### Your task
Write out exactly the lines below that run from the line containing "4, both earlier." through the last line of the records.

[Excerpts from a dataset]

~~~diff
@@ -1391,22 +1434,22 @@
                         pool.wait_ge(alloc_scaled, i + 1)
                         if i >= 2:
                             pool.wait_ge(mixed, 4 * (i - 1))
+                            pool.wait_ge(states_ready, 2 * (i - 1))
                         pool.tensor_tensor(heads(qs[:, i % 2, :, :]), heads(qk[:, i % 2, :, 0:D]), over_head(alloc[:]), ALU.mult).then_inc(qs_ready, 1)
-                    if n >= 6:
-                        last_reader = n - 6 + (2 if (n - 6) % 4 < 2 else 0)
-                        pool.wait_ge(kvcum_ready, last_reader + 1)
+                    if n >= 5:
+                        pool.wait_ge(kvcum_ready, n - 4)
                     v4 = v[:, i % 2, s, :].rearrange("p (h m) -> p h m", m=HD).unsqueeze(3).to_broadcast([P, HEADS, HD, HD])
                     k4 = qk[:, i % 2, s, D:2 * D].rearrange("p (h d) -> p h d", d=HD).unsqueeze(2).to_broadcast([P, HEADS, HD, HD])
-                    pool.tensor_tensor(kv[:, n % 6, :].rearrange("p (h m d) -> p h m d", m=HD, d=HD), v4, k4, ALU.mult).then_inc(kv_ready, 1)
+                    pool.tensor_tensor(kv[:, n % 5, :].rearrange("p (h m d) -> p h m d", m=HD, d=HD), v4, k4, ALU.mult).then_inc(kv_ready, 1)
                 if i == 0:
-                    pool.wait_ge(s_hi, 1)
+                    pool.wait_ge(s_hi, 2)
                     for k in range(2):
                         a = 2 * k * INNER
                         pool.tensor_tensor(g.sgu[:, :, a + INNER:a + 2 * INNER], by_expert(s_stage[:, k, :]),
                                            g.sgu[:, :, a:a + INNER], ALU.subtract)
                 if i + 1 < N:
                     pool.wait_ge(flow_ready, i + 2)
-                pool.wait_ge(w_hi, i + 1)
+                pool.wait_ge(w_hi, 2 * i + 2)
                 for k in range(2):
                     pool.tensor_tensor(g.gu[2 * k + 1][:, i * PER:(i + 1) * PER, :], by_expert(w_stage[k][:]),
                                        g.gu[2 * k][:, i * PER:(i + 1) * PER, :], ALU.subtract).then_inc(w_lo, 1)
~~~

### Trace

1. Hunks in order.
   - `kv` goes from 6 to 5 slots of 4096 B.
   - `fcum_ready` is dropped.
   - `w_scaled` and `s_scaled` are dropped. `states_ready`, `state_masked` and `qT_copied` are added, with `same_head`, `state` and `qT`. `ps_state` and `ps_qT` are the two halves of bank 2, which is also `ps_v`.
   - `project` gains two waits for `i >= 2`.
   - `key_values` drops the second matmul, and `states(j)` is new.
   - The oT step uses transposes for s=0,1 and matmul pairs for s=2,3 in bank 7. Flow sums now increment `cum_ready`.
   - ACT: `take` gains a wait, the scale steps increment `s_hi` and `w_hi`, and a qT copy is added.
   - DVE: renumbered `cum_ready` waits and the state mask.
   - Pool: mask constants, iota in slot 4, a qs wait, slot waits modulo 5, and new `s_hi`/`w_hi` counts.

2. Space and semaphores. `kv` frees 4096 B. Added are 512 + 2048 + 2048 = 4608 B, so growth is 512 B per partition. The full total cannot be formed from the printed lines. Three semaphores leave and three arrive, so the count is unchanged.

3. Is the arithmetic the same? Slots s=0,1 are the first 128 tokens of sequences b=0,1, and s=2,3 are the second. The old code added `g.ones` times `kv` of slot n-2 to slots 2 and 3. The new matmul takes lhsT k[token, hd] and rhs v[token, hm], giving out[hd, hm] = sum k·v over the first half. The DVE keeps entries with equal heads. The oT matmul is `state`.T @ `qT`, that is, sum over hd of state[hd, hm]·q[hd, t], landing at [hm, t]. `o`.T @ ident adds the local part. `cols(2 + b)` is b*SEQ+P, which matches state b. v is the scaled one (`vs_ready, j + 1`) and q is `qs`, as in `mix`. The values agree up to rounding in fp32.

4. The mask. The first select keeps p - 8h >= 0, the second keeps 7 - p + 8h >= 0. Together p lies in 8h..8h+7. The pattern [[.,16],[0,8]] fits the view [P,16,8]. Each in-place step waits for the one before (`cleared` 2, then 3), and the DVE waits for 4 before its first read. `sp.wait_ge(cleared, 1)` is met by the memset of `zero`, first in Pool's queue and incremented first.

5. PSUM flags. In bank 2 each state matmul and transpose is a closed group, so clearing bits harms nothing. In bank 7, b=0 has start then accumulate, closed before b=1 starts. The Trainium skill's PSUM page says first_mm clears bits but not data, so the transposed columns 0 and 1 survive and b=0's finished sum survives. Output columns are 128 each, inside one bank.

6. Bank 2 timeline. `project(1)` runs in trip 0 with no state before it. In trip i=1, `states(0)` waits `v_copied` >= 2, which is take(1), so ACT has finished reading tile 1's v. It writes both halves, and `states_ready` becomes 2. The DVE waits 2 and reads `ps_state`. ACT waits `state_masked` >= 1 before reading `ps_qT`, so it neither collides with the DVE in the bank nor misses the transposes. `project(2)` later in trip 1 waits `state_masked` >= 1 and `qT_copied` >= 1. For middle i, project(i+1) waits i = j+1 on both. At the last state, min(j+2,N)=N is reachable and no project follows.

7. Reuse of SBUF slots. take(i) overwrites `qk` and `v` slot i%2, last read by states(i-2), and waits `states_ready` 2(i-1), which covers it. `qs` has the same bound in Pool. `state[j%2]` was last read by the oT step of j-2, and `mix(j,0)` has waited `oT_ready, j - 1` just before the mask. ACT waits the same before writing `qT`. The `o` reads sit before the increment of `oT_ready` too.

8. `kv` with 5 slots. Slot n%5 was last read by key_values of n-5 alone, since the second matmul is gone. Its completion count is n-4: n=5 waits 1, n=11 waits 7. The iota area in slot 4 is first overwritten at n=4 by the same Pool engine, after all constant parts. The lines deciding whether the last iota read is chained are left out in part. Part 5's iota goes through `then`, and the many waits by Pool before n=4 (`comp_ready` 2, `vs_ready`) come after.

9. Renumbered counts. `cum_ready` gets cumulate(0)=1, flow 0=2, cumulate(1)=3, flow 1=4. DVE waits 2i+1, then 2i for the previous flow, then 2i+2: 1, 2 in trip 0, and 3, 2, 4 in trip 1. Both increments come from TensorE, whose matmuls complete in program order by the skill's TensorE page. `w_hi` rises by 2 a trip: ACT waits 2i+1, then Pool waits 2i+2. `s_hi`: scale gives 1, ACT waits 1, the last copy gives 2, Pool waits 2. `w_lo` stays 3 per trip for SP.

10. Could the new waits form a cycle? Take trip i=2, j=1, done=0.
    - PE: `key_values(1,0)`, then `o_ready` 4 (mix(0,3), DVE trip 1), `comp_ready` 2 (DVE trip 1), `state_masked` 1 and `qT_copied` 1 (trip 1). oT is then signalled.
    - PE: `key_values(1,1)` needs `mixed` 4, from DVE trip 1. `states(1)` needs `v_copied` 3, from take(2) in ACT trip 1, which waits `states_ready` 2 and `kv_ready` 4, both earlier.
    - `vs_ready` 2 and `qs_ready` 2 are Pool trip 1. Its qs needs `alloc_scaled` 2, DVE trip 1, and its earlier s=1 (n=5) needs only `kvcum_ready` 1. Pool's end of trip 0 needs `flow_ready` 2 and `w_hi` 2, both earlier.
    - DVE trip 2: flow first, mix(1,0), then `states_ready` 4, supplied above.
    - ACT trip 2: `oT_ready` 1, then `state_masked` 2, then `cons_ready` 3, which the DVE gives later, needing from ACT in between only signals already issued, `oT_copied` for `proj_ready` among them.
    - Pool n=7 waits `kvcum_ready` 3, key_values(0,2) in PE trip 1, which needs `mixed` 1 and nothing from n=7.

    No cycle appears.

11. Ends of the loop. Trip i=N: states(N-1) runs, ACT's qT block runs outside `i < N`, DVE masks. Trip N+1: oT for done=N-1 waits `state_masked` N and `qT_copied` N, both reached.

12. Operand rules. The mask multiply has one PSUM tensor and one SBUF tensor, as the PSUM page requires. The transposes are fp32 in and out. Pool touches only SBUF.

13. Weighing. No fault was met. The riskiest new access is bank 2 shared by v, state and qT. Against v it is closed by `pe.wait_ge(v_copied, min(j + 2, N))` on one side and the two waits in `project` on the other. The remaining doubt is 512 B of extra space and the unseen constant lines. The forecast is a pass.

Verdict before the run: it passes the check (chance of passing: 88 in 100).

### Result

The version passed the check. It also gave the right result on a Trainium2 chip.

### Written answer
    - PE: `key_values(1,1)` needs `mixed` 4, from DVE trip 1. `states(1)` needs `v_copied` 3, from take(2) in ACT trip 1, which waits `states_ready` 2 and `kv_ready` 4, both earlier.
    - `vs_ready` 2 and `qs_ready` 2 are Pool trip 1. Its qs needs `alloc_scaled` 2, DVE trip 1, and its earlier s=1 (n=5) needs only `kvcum_ready` 1. Pool's end of trip 0 needs `flow_ready` 2 and `w_hi` 2, both earlier.
    - DVE trip 2: flow first, mix(1,0), then `states_ready` 4, supplied above.
    - ACT trip 2: `oT_ready` 1, then `state_masked` 2, then `cons_ready` 3, which the DVE gives later, needing from ACT in between only signals already issued, `oT_copied` for `proj_ready` among them.
    - Pool n=7 waits `kvcum_ready` 3, key_values(0,2) in PE trip 1, which needs `mixed` 1 and nothing from n=7.

    No cycle appears.

11. Ends of the loop. Trip i=N: states(N-1) runs, ACT's qT block runs outside `i < N`, DVE masks. Trip N+1: oT for done=N-1 waits `state_masked` N and `qT_copied` N, both reached.

12. Operand rules. The mask multiply has one PSUM tensor and one SBUF tensor, as the PSUM page requires. The transposes are fp32 in and out. Pool touches only SBUF.

13. Weighing. No fault was met. The riskiest new access is bank 2 shared by v, state and qT. Against v it is closed by `pe.wait_ge(v_copied, min(j + 2, N))` on one side and the two waits in `project` on the other. The remaining doubt is 512 B of extra space and the unseen constant lines. The forecast is a pass.

Verdict before the run: it passes the check (chance of passing: 88 in 100).

### Result

The version passed the check. It also gave the right result on a Trainium2 chip.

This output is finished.